* [DATA TO USE]
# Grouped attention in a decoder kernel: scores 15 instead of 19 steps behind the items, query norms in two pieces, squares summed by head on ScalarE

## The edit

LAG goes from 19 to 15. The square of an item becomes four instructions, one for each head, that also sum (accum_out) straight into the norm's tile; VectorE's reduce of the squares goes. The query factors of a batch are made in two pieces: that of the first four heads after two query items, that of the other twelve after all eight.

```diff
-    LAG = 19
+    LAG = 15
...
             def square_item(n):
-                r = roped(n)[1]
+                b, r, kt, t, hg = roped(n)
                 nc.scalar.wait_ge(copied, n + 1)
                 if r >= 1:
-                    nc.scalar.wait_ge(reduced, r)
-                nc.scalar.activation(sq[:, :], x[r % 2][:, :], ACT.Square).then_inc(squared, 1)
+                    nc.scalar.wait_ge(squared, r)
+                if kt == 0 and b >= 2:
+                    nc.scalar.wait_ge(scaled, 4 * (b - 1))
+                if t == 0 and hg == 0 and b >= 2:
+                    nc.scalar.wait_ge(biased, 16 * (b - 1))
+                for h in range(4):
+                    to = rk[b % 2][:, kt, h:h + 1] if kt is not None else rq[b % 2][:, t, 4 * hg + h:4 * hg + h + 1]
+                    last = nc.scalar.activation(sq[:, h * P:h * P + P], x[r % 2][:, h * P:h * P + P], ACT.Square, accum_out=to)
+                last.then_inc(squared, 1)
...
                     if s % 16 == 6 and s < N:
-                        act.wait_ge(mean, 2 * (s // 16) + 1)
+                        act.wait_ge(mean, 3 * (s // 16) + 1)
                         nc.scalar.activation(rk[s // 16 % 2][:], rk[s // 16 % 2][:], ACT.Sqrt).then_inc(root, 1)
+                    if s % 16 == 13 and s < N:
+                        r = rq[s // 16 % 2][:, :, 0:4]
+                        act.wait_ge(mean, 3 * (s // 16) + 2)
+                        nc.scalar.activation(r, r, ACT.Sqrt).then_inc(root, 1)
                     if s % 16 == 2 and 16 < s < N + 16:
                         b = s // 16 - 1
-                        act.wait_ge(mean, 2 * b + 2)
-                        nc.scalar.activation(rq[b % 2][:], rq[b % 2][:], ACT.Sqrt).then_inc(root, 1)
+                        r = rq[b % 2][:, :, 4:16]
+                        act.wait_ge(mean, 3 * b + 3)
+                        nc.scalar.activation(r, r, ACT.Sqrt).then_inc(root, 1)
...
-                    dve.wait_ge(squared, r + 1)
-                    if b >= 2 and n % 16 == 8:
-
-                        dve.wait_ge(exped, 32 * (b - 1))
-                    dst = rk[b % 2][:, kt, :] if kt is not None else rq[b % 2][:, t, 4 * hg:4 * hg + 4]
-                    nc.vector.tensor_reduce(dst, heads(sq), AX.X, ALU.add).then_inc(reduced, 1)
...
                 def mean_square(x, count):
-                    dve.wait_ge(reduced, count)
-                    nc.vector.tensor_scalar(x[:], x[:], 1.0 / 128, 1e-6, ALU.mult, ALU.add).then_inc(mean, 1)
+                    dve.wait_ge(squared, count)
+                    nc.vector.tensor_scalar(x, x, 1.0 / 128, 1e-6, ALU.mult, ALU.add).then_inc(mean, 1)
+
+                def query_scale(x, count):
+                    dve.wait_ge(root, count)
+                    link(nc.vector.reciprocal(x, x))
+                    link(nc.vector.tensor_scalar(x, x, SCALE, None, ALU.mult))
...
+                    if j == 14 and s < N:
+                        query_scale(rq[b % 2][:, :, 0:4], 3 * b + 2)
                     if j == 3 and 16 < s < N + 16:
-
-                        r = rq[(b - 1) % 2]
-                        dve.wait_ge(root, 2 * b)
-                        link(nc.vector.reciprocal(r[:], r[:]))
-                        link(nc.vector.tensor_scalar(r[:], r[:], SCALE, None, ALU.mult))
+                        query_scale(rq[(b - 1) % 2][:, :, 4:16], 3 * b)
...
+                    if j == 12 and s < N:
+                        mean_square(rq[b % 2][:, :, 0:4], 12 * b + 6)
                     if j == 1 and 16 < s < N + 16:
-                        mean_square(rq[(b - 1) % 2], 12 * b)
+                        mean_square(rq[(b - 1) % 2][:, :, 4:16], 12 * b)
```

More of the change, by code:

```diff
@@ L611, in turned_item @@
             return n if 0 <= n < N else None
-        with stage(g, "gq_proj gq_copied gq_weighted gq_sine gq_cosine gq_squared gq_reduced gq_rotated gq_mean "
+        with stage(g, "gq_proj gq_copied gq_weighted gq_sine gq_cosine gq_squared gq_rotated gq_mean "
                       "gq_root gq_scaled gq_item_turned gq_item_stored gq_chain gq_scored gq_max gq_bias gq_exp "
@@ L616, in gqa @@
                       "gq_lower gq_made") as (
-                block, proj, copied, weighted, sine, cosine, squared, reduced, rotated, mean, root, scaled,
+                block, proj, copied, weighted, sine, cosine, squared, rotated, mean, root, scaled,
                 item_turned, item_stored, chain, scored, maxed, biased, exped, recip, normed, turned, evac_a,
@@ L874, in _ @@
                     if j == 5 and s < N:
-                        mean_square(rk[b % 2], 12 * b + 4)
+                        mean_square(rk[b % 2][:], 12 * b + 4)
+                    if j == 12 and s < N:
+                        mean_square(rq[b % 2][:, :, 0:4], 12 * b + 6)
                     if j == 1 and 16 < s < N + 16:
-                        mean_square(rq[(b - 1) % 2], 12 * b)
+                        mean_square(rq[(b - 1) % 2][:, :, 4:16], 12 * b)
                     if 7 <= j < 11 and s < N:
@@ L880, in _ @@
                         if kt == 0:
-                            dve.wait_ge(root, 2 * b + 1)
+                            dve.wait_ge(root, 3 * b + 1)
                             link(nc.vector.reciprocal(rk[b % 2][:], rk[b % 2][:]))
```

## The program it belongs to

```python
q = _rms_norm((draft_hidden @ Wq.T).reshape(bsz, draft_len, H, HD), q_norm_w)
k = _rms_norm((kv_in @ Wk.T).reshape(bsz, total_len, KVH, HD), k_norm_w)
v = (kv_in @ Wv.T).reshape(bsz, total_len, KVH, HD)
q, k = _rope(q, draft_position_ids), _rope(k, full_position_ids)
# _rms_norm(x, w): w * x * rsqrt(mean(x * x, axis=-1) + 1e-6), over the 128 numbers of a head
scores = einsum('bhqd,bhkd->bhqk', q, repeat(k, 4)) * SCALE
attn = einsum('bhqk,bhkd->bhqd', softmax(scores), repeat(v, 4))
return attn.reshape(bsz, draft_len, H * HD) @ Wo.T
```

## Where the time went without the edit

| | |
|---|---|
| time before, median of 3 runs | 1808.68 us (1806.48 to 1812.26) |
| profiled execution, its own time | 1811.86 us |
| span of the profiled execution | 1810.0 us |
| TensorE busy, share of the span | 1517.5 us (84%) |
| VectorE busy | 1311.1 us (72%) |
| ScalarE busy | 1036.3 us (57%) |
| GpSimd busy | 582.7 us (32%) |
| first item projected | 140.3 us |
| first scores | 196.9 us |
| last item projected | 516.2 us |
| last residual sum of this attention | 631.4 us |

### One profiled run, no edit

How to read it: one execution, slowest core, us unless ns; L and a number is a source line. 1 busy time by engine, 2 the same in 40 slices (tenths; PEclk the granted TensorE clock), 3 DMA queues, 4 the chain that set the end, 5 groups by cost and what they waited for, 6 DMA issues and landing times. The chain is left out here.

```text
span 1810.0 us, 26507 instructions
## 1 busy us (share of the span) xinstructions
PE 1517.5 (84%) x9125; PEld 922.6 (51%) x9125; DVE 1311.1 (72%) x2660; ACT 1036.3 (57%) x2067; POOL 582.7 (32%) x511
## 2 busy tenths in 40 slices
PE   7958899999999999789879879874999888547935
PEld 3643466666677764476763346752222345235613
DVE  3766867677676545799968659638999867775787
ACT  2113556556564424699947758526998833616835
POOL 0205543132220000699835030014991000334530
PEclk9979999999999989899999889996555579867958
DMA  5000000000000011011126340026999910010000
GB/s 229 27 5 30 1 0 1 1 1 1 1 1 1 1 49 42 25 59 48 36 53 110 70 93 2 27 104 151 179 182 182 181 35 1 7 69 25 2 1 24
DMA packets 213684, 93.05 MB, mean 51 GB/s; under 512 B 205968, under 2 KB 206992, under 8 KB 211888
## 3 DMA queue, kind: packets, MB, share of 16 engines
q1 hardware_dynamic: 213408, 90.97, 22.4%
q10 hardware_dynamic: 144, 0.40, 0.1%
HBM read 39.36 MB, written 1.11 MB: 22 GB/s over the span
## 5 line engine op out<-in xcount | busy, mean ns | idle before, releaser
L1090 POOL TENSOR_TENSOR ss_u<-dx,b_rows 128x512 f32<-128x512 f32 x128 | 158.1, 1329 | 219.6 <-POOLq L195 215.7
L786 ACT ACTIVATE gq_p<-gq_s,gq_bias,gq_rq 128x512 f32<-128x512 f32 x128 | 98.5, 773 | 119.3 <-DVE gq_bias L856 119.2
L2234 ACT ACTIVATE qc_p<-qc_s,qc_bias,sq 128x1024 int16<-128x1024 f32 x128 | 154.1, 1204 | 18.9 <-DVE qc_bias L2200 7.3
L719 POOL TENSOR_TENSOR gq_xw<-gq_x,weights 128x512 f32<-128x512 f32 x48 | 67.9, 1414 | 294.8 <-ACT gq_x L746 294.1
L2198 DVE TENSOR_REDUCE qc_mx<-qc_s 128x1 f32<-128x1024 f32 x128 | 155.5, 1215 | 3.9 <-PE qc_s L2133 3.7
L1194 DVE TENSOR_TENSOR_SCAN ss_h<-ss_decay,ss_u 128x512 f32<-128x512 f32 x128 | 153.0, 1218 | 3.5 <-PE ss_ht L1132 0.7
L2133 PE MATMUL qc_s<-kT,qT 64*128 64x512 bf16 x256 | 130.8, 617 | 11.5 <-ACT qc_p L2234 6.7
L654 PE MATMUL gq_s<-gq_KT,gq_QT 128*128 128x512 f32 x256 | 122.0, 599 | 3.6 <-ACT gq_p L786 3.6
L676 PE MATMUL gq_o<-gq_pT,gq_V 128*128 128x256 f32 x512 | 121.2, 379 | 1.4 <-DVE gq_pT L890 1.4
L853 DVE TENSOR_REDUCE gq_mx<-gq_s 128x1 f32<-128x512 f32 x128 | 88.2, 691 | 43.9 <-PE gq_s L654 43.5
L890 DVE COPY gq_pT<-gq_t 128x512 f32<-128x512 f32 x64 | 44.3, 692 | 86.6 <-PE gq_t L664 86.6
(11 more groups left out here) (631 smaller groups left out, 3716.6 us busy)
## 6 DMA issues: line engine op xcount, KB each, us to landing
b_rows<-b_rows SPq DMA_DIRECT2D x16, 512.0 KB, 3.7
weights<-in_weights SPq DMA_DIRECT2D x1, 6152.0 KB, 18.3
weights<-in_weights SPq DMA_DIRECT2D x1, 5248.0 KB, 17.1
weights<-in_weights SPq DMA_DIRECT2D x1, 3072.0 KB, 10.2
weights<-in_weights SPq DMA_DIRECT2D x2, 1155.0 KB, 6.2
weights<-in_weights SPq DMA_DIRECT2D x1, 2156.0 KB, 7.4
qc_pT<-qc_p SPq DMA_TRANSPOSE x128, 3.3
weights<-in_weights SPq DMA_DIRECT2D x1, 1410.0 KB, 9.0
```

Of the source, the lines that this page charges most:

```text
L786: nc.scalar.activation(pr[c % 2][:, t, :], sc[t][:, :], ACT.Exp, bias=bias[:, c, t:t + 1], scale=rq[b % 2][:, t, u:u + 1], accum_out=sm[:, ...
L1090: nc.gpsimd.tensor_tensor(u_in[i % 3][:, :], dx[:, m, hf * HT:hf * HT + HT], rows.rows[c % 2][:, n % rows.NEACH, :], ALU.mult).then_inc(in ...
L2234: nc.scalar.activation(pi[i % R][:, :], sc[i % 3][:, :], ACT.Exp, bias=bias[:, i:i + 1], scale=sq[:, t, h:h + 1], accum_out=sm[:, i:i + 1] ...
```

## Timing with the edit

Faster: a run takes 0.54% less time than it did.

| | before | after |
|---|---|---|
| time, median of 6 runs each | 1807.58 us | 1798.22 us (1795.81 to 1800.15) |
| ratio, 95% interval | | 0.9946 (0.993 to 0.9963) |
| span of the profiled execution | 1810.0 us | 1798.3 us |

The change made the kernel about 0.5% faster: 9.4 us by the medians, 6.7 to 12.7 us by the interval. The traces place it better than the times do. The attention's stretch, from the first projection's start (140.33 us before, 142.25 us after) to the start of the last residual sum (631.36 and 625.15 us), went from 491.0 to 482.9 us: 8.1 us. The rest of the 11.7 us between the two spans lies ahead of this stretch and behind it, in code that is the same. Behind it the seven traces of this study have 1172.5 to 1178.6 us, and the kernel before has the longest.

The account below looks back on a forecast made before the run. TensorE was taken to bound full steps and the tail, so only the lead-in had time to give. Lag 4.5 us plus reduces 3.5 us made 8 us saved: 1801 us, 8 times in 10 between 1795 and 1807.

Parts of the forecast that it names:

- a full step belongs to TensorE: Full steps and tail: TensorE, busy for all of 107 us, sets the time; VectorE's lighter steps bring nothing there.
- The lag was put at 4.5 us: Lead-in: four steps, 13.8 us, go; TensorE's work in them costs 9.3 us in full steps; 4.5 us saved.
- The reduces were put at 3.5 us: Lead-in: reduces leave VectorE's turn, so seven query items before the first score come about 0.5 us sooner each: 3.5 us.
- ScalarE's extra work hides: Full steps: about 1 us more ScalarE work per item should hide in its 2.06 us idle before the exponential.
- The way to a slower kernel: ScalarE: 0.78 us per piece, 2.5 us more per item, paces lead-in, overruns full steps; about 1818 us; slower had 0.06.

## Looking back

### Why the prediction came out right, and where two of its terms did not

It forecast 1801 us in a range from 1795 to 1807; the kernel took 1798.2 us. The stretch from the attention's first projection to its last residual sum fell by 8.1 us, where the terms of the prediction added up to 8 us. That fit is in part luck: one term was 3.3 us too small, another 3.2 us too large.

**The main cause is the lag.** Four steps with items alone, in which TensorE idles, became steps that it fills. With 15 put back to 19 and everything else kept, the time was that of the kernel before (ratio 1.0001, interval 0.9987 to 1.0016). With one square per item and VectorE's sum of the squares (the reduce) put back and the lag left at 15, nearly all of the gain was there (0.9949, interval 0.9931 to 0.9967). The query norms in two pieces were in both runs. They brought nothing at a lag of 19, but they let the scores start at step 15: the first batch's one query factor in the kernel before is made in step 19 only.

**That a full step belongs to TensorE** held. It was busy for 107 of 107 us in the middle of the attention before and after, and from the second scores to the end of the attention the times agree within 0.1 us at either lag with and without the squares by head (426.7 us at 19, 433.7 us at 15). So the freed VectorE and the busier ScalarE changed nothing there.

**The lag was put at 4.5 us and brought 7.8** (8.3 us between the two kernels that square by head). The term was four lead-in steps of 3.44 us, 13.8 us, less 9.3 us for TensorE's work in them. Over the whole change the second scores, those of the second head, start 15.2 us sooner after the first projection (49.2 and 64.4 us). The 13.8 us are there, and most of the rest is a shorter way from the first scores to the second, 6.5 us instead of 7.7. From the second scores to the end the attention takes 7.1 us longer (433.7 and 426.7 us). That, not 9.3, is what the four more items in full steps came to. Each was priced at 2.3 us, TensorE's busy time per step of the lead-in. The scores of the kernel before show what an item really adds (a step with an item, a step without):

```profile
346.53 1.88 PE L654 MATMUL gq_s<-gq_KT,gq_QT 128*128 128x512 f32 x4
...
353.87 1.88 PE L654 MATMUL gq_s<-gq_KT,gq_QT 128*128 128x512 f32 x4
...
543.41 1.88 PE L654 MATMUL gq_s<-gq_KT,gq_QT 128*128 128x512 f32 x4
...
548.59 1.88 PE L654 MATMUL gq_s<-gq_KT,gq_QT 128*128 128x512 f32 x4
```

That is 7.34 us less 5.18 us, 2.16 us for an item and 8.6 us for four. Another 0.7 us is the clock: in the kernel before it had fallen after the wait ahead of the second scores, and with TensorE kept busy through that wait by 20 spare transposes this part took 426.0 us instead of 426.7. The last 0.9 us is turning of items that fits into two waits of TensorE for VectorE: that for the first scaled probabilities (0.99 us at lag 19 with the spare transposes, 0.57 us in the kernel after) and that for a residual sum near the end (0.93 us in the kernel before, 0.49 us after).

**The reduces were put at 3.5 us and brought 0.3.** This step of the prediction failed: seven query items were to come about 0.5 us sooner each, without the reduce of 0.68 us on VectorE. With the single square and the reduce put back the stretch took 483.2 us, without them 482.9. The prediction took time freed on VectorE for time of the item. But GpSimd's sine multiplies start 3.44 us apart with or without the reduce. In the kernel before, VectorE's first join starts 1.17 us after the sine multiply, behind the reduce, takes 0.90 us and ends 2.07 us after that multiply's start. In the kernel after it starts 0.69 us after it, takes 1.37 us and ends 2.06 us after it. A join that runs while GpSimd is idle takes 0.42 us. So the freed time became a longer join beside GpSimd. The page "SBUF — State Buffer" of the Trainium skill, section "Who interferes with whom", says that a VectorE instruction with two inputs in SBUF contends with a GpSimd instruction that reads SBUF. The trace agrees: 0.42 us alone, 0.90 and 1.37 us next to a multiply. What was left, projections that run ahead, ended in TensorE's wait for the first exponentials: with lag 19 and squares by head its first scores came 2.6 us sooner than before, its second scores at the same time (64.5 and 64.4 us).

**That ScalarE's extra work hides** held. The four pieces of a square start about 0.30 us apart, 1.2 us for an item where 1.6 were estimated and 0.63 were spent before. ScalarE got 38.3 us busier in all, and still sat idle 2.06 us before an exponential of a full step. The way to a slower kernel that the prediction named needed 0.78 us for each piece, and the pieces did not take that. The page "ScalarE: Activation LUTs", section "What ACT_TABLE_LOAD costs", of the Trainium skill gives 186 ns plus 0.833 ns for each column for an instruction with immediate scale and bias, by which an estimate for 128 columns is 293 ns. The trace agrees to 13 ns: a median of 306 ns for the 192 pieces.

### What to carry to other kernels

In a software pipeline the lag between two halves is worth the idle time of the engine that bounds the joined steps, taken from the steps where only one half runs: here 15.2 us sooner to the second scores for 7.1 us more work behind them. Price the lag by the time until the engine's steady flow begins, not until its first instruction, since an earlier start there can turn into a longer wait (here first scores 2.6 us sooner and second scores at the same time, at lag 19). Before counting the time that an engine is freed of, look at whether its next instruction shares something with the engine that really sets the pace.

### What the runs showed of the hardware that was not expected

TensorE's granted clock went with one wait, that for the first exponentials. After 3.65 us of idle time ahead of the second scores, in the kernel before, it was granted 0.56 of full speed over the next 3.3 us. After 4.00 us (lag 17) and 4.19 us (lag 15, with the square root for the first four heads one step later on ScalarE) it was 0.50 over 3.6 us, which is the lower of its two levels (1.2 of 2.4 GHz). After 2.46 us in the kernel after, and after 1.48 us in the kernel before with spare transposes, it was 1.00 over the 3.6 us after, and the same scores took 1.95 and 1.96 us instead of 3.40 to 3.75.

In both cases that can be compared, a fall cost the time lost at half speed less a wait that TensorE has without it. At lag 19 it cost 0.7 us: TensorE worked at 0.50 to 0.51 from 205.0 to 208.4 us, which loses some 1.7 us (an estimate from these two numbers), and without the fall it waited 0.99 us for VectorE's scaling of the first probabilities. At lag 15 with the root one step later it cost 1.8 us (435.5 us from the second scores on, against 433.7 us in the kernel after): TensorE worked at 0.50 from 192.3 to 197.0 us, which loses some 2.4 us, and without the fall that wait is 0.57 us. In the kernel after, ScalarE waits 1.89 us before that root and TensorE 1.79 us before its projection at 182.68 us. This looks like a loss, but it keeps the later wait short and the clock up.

* [WORK REQUIRED] Would you print exactly and only the lines of the material above that run from the line with "## Looking back" through the line with "step 19 only.", both included?

* [RESPONSE TO THIS TASK]
## Looking back

### Why the prediction came out right, and where two of its terms did not

It forecast 1801 us in a range from 1795 to 1807; the kernel took 1798.2 us. The stretch from the attention's first projection to its last residual sum fell by 8.1 us, where the terms of the prediction added up to 8 us. That fit is in part luck: one term was 3.3 us too small, another 3.2 us too large.

**The main cause is the lag.** Four steps with items alone, in which TensorE idles, became steps that it fills. With 15 put back to 19 and everything else kept, the time was that of the kernel before (ratio 1.0001, interval 0.9987 to 1.0016). With one square per item and VectorE's sum of the squares (the reduce) put back and the lag left at 15, nearly all of the gain was there (0.9949, interval 0.9931 to 0.9967). The query norms in two pieces were in both runs. They brought nothing at a lag of 19, but they let the scores start at step 15: the first batch's one query factor in the kernel before is made in step 19 only.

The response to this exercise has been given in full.